I needed to know what is the fastest way to rotate an Image in Python.
There is no such question asked or answered to my knowledge in Stack Overflow, so I decided to run an experiment and find out the answer. That is why I would like to share the result with you:
#we will compare which method is faster for rotating a 2D image
#there are four major libraries for image handling and manipulation
#PIL
#OpenCV
#SciPy
#skimage
import numpy as np
import PIL
import cv2
import matplotlib.pylab as plt
from PIL import Image
from scipy.ndimage import rotate
from scipy.ndimage import interpolation
import scipy
from skimage.transform import rotate
#get data :
PIL_image = Image.open('cat.jpg')
#image = cv2.imread('bambi.jpg') #read gray scale
array_image = np.array(PIL_image)
Define a function for each module:
def rotate_PIL (image, angel, interpolation):
#PIL.Image.NEAREST (use nearest neighbour), PIL.Image.BILINEAR (linear interpolation in a 2×2 environment), or PIL.Image.BICUBIC
return image.rotate(angel,interpolation)
def rotate_CV(image, angel , interpolation):
#in OpenCV we need to form the tranformation matrix and apply affine calculations
#interpolation cv2.INTER_CUBIC (slow) & cv2.INTER_LINEAR
h,w = image.shape[:2]
cX,cY = (w//2,h//2)
M = cv2.getRotationMatrix2D((cX,cY),angel,1)

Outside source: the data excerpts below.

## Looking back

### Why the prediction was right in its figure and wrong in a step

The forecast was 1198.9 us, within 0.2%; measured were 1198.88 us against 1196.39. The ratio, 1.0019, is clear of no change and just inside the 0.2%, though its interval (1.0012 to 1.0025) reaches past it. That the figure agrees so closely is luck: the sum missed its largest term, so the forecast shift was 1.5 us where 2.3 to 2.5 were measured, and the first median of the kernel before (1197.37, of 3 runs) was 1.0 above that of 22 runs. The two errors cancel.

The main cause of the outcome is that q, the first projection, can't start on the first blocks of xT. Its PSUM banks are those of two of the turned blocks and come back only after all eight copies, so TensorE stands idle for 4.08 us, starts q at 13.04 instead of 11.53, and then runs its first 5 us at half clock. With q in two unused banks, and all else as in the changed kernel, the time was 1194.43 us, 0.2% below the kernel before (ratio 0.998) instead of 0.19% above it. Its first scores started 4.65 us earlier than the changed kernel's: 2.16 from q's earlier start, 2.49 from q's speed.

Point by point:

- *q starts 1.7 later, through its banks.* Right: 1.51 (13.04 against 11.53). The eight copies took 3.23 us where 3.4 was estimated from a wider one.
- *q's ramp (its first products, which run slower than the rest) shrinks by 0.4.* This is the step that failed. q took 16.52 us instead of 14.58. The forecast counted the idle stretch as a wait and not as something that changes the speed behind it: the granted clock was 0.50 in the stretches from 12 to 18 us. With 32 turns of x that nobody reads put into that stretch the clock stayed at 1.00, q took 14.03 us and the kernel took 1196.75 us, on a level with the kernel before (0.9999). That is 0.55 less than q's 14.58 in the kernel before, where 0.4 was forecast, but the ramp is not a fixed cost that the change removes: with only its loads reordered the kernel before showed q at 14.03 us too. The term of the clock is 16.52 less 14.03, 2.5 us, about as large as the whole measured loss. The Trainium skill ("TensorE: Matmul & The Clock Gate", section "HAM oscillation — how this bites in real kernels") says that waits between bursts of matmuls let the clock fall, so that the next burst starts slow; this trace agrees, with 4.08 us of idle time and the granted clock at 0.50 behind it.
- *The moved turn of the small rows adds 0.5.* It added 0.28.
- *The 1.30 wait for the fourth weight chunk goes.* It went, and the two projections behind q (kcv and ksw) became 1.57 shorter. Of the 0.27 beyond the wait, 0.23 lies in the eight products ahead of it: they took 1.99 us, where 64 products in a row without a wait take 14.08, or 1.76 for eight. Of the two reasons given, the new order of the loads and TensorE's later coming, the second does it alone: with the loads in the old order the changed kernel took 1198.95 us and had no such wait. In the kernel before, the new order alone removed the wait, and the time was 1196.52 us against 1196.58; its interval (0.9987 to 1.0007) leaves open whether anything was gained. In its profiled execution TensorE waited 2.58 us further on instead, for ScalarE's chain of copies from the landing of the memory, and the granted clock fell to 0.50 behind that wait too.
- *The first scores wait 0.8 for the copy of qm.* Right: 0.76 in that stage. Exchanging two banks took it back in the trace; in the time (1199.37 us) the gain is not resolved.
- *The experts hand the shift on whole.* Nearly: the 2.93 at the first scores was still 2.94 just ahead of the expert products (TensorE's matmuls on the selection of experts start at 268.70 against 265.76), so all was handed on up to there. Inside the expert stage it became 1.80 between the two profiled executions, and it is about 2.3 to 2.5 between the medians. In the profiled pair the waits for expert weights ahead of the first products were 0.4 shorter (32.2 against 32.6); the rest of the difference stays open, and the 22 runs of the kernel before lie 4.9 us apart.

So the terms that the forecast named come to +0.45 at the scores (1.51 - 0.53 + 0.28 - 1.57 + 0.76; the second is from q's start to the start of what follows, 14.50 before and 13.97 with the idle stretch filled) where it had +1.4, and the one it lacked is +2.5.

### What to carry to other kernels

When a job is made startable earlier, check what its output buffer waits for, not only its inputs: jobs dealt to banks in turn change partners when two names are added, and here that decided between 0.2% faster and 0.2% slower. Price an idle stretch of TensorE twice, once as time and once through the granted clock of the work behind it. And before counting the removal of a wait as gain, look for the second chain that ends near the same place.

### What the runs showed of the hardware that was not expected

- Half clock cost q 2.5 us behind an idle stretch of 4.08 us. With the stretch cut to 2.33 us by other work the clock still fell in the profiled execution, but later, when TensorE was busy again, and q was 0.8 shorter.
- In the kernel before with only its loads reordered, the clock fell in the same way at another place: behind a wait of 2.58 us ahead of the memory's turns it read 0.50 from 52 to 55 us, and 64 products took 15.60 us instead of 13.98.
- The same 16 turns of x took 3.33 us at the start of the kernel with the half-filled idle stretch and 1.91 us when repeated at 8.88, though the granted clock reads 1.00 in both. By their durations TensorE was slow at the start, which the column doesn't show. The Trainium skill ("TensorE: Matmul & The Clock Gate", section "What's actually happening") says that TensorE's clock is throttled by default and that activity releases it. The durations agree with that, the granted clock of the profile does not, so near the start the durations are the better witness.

rotated = cv2.warpAffine(image,M , (w,h),flags=interpolation)
return rotated
def rotate_scipy(image, angel , interpolation):
return scipy.ndimage.interpolation.rotate(image,angel,reshape=False,order=interpolation)
Use timeit to find out which is fastest , PIL , Open CV or Scipy:
%timeit rotate_PIL(PIL_image,20,PIL.Image.NEAREST)
%timeit rotate_CV(array_image,20,cv2.INTER_LINEAR)
%timeit rotate_scipy(array_image,20,0)
The result came out to be:
975 µs ± 203 µs per loop (mean ± std. dev. of 7 runs, 1000 loops each)
3.5 ms ± 634 µs per loop (mean ± std. dev. of 7 runs, 100 loops each)
36.4 ms ± 11.6 ms per loop (mean ± std. dev. of 7 runs, 10 loops each)
There is a twist though - this was for a jpeg file and PIL just crushed the other two libraries. However I am working mainly with large raw images in TIFF format, so I also decided to test TIFF files:
#test for TIFF image
#get data :
PIL_image = Image.open('TiffImage.tif')
#image = cv2.imread('bambi.jpg') #read gray scale
array_image = np.array(PIL_image)
%timeit rotate_PIL(PIL_image,20,PIL.Image.NEAREST)
%timeit rotate_CV(array_image,20,cv2.INTER_LINEAR)
%timeit rotate_scipy(array_image,20,0)
65.1 ms ± 9.35 ms per loop (mean ± std. dev. of 7 runs, 10 loops each)
38.6 ms ± 6.91 ms per loop (mean ± std. dev. of 7 runs, 10 loops each)
344 ms ± 43.3 ms per loop (mean ± std. dev. of 7 runs, 1 loop each)
Which means OpenCV does a better job in TIFF file formats than our clear winner for JPEG files.
If anybody happens to know the reason, or if anyone has similar experiments, please share here. I think this will be a nice public document for comparison.
Also, please let me know if you think my experiment is not valid, or could be improved, for any reason.